Saturday, April 02, 2005

Social Insecurity, Or, You Bet Your Life, Part II

Although Social Security legislation was initially enacted in 1935, some eight years earlier an event occurred that, as far-fetched as it may seem, could be utilized to illustrate the current controversy surrounding that issue. In 1927, a 26 year-old German physicist named Werner Heisenberg (who during World-War II would be appointed as the leader of Germany’s attempt to create an atomic weapon), published what many believe to be the most quoted paper in the history of physics—his “uncertainty principle.”

For purposes of this article, the specifics of his discovery relating to the then new science of Quantum Mechanics (that I couldn’t explain if I wanted to) is irrelevant. However, this comment in Slate magazine is pertinent: “Today, even the greatest physicists admit to bafflement at Heisenberg’s mathematical non-sequiturs and leaps of logic.” Now, the simplest definition of a non sequitur I could find is: an inference or conclusion that does not follow from the premises.

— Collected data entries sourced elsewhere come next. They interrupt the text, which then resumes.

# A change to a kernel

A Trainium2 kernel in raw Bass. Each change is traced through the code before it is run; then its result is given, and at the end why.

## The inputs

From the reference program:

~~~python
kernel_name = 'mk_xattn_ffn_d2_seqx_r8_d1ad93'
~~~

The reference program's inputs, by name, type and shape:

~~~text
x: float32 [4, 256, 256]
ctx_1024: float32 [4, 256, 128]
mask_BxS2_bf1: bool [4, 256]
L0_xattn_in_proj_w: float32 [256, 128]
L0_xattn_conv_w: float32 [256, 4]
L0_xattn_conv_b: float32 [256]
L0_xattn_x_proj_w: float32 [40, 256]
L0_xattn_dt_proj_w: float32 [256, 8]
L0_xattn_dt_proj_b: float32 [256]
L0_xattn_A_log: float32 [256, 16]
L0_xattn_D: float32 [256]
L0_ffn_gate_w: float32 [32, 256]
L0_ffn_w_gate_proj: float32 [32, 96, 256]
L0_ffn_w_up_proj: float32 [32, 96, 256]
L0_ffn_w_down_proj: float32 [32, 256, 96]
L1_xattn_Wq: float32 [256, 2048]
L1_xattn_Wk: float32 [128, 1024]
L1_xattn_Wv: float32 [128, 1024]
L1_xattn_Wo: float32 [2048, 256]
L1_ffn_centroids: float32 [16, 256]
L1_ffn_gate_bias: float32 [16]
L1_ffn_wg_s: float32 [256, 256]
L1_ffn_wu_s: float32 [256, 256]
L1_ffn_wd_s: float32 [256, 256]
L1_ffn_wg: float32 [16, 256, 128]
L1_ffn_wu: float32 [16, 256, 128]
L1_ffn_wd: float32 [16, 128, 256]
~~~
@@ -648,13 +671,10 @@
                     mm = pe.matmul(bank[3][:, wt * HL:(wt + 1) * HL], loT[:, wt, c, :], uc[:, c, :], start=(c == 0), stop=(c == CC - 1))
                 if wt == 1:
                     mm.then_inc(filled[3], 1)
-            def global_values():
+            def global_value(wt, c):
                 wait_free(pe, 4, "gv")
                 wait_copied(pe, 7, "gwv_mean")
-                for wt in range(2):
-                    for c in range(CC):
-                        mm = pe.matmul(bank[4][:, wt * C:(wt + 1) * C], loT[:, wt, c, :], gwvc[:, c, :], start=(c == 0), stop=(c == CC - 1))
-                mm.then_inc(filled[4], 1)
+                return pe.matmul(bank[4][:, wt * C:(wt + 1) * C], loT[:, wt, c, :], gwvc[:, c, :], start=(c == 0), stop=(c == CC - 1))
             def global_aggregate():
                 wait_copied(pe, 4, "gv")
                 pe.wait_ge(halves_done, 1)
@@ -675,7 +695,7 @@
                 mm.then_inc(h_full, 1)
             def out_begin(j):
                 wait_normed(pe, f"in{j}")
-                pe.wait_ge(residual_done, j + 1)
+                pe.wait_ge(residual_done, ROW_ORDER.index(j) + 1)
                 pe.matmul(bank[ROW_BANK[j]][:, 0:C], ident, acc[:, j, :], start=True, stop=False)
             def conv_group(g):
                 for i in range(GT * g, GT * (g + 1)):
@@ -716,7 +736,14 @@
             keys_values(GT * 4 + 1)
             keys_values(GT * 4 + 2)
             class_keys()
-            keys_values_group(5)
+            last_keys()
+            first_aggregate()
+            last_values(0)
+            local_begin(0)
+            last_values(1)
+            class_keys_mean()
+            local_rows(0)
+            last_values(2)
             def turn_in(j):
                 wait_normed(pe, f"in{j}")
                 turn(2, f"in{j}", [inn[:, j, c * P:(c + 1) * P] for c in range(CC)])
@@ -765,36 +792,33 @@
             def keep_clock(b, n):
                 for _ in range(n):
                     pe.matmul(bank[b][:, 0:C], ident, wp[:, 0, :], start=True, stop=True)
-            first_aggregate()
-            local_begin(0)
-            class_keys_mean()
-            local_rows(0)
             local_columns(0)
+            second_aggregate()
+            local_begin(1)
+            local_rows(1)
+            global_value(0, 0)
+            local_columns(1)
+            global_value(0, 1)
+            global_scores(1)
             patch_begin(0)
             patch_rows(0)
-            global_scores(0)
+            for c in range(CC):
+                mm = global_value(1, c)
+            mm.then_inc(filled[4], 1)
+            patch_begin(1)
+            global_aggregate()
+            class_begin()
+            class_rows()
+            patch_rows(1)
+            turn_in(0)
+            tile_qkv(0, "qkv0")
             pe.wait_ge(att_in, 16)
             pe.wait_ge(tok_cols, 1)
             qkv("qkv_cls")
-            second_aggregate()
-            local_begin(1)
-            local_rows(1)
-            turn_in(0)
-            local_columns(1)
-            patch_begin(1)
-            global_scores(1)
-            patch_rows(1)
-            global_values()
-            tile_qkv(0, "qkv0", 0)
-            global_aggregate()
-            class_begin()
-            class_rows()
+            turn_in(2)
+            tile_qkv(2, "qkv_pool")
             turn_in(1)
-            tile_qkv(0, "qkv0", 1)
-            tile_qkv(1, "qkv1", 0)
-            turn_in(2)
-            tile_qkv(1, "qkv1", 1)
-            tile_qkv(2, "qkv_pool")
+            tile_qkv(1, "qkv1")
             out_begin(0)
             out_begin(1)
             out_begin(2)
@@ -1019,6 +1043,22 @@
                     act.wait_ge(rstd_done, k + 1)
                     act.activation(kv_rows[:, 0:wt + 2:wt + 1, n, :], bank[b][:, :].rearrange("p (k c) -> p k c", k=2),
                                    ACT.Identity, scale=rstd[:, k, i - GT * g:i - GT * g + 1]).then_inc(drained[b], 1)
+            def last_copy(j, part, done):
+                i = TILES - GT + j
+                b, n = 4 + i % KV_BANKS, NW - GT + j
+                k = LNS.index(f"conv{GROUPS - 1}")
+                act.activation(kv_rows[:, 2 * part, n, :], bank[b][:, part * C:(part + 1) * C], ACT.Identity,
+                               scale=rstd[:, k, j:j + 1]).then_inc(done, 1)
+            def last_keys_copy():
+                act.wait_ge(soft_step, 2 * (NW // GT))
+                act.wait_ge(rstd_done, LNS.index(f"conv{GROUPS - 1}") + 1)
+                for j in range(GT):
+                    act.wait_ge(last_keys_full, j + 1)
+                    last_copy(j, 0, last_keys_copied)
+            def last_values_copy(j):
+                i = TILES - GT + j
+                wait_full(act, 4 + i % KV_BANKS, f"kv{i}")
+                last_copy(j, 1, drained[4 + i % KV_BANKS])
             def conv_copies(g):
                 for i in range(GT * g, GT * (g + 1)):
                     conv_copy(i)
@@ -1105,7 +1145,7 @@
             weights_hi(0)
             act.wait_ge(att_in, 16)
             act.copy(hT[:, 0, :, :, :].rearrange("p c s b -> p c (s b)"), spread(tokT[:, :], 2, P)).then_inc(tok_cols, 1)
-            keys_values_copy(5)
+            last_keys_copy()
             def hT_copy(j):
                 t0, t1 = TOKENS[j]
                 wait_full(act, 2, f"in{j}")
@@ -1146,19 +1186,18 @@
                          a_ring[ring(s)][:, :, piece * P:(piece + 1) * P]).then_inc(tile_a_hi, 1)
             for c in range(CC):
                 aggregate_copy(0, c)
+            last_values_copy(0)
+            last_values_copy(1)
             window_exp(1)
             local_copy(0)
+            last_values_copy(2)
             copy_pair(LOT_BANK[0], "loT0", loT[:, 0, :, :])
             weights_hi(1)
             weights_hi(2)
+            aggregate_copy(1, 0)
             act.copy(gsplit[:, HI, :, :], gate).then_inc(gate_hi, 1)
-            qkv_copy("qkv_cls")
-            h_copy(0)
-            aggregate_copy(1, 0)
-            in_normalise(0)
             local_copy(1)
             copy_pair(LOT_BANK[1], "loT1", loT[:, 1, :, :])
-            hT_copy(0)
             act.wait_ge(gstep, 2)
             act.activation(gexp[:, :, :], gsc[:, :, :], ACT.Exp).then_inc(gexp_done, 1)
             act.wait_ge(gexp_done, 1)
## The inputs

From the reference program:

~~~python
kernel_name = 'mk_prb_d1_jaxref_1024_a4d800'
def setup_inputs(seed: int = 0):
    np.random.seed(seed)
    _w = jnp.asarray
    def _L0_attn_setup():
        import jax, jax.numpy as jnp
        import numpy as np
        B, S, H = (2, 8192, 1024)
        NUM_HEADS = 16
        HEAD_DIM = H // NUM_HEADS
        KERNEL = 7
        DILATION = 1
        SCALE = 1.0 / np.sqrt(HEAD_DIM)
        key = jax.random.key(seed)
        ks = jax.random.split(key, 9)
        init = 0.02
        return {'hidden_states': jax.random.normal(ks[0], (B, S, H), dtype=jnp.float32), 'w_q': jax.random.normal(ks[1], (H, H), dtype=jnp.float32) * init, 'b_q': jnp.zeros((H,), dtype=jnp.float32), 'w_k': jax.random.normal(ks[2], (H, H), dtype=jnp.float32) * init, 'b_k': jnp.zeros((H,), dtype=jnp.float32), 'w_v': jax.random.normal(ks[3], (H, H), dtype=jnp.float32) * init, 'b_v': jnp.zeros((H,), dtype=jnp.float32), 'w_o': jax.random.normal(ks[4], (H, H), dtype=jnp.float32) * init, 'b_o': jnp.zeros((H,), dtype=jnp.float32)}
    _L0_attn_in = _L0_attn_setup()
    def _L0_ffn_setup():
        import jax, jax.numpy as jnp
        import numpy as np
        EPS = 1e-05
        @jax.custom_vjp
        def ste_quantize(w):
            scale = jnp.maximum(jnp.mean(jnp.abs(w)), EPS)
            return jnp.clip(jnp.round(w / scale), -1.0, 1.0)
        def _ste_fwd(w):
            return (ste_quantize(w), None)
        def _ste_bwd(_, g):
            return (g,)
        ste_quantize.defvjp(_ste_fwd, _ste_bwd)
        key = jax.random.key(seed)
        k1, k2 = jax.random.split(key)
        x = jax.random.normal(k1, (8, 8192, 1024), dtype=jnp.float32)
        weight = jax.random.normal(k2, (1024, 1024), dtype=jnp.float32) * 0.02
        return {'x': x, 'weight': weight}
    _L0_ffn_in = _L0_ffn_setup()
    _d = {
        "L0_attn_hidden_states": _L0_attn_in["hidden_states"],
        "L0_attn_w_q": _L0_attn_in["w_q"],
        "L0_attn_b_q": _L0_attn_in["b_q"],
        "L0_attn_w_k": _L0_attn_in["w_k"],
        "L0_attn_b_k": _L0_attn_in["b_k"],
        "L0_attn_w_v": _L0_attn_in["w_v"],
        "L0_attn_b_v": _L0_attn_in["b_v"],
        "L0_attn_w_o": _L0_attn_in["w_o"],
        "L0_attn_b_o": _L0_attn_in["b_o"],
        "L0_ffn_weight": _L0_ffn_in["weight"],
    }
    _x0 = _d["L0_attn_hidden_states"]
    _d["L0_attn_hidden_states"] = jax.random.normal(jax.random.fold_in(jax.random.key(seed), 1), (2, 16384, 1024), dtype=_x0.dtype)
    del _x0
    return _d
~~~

Like these great physicists, the great American public must also be baffled by the ideological leaps of logic and mathematical non-sequiturs, as expounded by both Republicans and Democrats in their efforts to explain their conflicting positions on Social Security. Realistically, despite evidence to the contrary, neither party is willing to admit what should be obvious to all—the numbers used by both parties, as well as predictions relating to future demographic, economic and other financial conditions unquestionably must be subject to something similar to Heisenberg’s uncertainty principle. These misguided positions are illustrated by the following:

Despite their condemnations of the numerous trial balloons that President Bush and his staff continuously float in countless speeches and appearances, Democrats have yet to forward a specific plan of their own. Unfortunately for them, negativism for its own sake can backfire. In fact, a number of Democrats also deny that Social Security is in a state of (to use President Bush’s term) crisis. Although they are correct when viewing the short-term prospects, from a long-term perspective (50-75 years), a do-nothing approach has the potential to create serious problems.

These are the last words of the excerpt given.